Accident Data Analysis
All living humans continually bear a certain degree of risk of injury or death. Exponent’s statisticians and data scientists specialize in determining whether a particular activity or product poses an unreasonable risk. Risk estimation involves establishing a reference period and then collecting information about the number of accidents, injuries (or other adverse events) suffered, and the amount of exposure during this period. Because risk is expressed as a rate, measures of both frequency (numerator) and exposure (denominator) are required.
Risk of injury or fatality associated with an activity or a consumer product may be difficult to understand in the abstract. Comparison with the injury or fatality risk associated with familiar products and activities allows the reader to put the risk into context. Information on the frequency of adverse events is usually obtained from observational data collected in reporting systems maintained by government or private sources.

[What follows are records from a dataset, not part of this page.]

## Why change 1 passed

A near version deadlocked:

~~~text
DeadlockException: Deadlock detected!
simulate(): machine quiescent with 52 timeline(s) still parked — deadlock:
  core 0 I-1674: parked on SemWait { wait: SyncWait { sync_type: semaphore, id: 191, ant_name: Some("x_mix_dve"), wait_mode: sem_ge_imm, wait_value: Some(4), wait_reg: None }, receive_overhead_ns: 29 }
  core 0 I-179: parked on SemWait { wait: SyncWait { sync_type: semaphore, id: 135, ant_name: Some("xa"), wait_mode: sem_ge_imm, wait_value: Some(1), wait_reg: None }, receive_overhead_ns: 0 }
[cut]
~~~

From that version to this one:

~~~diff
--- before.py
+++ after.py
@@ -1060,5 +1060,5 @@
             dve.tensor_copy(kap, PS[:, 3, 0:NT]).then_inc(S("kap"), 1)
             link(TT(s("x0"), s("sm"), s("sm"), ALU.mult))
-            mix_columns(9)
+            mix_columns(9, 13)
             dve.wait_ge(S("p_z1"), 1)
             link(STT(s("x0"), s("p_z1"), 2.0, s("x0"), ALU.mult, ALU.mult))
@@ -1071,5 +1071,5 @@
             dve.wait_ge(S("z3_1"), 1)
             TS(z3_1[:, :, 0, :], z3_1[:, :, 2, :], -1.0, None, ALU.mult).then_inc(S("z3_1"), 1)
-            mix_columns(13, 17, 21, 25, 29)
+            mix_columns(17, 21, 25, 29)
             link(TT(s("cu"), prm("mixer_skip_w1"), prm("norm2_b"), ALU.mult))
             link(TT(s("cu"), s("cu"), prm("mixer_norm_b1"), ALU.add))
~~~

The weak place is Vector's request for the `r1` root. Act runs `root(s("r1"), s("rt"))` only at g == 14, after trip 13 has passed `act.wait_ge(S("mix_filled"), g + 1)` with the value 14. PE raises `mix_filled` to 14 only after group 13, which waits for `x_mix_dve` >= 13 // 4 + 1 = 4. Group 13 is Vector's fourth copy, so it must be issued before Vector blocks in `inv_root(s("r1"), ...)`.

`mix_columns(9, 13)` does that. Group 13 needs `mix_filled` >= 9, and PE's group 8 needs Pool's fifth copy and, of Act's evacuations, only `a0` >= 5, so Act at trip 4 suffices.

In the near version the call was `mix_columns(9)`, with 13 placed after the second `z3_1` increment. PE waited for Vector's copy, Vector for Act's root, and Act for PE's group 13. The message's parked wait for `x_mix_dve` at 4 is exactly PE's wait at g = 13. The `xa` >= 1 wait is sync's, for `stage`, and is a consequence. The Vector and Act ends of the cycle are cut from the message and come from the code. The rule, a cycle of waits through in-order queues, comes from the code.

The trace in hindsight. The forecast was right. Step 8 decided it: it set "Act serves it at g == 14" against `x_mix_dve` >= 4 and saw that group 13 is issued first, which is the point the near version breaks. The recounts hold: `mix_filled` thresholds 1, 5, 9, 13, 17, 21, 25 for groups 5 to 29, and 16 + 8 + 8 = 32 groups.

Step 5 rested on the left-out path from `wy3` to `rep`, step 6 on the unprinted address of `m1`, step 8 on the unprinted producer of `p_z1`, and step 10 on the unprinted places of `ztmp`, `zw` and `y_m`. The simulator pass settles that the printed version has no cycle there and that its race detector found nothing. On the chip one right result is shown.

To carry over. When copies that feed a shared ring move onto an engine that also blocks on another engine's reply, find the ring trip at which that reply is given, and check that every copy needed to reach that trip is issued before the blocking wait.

To quantify how machines, vehicles, consumer products, and components behave in their real-world environments, we have developed one of the largest in-house collections of accident and incident data in the country. The in-house accident databases that we maintain include federal traffic crash data:
- Fatality Analysis Reporting System (FARS)
- National Automotive Sampling System (NASS)
- Large Truck Crash Causation Study (LTCCS)
We also have access to Police Accident Report data (PARS) from 23 states.
Other incident databases that we access regularly are the National Fire Incident Reporting System (NFIRS) and the Consumer Product Safety Commission’s (CPSC’s) National Electronic Injury Surveillance System (NEISS), and the National Highway Traffic Safety Administration’s (NHTSA’s) Complaint, Recall and Special Crash Investigation (SCI) databases.
We apply our expertise in accident data analysis in a number of areas, including:
- Motor vehicles
- Consumer products
- Medical devices
- Health and environment
- Engineering reliability
Judging whether the risk of an activity or product is "unreasonable" is typically not as straightforward as merely estimating its risk. In some instances, there may be an absolute standard or risk threshold that cannot be exceeded. When no standard exists, the approach developed at Exponent—and subsequently adopted by such federal agencies as the U.S. Consumer Product Safety Commission—involves comparing the risk and benefits of the activity or product in question to other activities or products judged to be similar in key respects.
Exposure is usually determined from administrative records or sample surveys. Because most accident data analyses are conducted using observational studies, rather than controlled experiments, care must be taken in making comparative risk and benefit judgments. Specifically, before declaring a difference in risk to be significant, one should consider whether any factors other than the factor of primary interest could also have influenced (or "confounded") the outcome and, if so, should adjust for such an effect. This consideration has stimulated the development of increasingly sophisticated statistical approaches to accident data analysis. Exponent is well known for our development of graphical methods for expressing the idea of relative risk and the concept of rare event. These methods help to put risk into perspective.